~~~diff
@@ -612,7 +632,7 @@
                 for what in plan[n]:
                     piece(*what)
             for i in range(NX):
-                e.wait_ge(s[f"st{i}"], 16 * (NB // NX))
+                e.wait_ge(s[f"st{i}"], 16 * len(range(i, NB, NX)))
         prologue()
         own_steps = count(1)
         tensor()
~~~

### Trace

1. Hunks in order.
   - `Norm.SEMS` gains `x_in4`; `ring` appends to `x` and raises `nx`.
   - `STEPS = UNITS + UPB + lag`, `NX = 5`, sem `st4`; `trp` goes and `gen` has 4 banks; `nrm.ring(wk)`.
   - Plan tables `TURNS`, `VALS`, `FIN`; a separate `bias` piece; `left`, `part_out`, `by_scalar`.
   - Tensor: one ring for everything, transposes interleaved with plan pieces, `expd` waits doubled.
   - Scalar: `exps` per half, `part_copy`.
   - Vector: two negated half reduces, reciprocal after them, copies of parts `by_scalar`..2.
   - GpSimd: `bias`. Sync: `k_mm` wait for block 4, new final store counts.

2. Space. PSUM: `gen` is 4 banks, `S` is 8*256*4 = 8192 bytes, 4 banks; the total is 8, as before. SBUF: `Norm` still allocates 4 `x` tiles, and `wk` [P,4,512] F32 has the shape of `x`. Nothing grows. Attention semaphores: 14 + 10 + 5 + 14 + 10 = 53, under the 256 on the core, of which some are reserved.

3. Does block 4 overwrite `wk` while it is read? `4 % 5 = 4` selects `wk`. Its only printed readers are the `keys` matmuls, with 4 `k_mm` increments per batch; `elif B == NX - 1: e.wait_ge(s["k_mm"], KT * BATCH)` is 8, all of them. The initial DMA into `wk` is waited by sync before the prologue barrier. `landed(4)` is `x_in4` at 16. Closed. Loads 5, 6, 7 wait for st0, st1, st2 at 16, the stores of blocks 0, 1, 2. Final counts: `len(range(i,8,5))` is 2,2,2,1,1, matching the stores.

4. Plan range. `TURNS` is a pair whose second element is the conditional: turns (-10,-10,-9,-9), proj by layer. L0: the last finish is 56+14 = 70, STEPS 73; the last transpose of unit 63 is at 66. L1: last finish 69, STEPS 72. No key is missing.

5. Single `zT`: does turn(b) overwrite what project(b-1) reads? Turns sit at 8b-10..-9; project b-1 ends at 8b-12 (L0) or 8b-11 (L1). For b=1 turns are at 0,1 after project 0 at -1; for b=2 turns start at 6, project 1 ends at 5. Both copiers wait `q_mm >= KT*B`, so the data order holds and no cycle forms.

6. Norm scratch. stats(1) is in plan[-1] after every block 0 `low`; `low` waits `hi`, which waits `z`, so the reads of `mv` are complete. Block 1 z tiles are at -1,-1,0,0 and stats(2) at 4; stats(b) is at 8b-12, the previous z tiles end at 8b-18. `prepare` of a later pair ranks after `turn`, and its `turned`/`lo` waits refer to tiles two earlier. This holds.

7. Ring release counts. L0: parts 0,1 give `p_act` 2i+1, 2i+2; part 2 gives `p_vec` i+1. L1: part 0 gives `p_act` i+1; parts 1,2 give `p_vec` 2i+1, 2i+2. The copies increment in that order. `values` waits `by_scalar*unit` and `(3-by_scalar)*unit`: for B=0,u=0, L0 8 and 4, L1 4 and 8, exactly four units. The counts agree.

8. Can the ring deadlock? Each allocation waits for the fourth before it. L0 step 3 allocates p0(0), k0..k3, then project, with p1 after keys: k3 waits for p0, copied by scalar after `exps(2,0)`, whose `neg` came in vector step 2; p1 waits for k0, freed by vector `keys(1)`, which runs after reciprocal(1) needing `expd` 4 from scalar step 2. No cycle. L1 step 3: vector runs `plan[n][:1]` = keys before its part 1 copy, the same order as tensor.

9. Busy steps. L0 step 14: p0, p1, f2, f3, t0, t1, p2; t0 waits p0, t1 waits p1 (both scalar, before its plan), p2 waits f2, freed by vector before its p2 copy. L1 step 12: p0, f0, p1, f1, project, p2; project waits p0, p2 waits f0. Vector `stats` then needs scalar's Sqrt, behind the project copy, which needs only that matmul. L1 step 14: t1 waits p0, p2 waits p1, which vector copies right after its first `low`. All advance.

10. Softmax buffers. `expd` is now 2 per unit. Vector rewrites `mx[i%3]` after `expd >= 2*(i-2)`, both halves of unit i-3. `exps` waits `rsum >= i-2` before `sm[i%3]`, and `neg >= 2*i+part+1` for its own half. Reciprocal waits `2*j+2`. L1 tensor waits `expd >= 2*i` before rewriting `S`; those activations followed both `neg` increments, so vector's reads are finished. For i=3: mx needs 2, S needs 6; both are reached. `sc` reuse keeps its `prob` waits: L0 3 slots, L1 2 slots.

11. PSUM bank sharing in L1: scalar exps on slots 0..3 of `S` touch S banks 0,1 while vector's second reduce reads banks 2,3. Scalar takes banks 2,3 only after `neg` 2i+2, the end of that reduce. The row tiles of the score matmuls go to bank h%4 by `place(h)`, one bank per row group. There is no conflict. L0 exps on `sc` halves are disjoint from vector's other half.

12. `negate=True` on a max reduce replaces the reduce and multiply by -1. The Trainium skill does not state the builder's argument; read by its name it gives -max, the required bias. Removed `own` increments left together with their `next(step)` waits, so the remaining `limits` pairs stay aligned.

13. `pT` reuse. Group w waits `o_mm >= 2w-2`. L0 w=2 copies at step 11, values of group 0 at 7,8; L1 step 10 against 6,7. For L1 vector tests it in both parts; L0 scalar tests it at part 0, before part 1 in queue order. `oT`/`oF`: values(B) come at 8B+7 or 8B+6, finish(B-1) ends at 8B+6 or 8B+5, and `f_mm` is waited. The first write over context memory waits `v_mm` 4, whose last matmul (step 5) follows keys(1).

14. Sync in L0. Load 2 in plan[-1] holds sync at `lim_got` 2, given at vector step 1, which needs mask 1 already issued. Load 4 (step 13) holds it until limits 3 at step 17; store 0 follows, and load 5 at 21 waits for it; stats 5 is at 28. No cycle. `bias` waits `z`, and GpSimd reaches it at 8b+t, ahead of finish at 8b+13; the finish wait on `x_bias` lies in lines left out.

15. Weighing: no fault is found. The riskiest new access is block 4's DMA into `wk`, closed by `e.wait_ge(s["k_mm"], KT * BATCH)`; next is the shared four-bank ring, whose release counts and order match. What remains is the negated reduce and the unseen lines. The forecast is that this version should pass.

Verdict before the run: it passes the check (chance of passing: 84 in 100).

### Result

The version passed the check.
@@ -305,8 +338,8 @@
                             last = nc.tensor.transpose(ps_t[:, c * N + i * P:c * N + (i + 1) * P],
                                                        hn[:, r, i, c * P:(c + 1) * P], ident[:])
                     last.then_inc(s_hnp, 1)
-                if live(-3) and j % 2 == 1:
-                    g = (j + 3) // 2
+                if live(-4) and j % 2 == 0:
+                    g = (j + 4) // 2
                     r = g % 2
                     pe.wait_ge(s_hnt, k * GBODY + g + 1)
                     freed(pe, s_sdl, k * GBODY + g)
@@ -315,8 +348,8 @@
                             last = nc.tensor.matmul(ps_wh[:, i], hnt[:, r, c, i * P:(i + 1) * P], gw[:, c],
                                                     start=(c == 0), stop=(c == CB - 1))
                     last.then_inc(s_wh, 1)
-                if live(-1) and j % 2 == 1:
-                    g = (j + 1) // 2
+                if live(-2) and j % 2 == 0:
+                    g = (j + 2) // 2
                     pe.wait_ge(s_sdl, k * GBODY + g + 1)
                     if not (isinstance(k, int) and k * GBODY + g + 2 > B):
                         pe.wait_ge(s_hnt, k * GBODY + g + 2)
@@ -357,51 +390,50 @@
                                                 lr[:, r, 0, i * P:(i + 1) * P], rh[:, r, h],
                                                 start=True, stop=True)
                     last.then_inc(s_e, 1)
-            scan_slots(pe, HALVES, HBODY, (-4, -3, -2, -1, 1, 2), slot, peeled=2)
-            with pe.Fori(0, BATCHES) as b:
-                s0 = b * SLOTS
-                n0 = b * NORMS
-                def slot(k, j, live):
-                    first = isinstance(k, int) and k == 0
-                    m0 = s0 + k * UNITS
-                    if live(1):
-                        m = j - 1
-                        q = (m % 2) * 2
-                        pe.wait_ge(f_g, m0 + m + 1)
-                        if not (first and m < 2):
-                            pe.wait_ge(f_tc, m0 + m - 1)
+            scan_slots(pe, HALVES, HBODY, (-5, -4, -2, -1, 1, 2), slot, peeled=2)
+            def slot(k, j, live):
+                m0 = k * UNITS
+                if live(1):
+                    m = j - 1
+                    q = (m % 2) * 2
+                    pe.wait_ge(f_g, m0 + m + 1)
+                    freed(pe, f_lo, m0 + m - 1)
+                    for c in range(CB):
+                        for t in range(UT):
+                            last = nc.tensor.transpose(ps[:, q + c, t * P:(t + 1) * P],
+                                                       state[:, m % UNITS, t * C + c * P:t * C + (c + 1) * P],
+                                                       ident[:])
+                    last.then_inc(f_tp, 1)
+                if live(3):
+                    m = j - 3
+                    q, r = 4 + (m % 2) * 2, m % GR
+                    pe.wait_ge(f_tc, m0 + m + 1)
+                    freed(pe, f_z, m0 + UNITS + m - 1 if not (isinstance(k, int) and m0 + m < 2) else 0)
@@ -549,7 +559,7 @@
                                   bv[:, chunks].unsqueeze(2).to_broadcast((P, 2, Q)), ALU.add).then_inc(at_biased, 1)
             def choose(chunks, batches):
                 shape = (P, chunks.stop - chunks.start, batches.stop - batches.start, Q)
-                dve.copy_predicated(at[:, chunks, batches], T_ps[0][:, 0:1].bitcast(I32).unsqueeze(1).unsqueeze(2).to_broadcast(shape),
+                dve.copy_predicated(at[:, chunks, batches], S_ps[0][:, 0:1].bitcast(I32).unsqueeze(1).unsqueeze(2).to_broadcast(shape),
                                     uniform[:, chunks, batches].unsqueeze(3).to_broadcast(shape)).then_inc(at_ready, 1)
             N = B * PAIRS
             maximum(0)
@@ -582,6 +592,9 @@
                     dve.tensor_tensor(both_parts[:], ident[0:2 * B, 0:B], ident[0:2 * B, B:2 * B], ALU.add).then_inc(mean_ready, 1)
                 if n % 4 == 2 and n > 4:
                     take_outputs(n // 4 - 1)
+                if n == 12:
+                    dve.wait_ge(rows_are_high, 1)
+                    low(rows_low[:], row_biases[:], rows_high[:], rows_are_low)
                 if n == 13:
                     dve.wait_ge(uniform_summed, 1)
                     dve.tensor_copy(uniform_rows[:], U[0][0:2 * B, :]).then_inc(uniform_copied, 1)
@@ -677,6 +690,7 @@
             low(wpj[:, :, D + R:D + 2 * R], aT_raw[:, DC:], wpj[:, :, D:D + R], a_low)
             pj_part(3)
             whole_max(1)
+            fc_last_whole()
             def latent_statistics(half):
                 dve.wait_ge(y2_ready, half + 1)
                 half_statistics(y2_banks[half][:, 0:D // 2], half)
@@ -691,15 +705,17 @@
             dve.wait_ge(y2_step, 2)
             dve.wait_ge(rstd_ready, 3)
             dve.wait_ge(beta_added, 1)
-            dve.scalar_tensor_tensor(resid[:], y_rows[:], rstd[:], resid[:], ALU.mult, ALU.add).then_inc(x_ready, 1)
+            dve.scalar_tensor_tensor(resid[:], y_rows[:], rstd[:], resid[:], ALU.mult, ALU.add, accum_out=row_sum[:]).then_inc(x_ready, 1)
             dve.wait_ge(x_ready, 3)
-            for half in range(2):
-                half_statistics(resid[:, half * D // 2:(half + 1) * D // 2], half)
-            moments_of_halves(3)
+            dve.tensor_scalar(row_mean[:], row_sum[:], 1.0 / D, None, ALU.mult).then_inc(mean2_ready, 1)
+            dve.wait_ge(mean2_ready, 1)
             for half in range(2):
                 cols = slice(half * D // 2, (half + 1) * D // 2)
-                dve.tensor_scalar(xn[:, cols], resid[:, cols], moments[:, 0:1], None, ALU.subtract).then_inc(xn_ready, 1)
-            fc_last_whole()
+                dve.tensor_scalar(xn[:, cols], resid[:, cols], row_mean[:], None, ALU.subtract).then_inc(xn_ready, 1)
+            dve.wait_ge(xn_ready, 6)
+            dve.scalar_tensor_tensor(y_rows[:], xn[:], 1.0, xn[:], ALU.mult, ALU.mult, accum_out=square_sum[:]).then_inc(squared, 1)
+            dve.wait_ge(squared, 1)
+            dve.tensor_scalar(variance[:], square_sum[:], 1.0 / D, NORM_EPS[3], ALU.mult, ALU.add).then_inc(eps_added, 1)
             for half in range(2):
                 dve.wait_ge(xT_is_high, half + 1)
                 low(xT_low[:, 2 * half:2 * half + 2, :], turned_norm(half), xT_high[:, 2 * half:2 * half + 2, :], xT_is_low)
-- -- --
Find every line above that includes the word "holds", then state how many there are and nothing more.

_OUTPUT_
3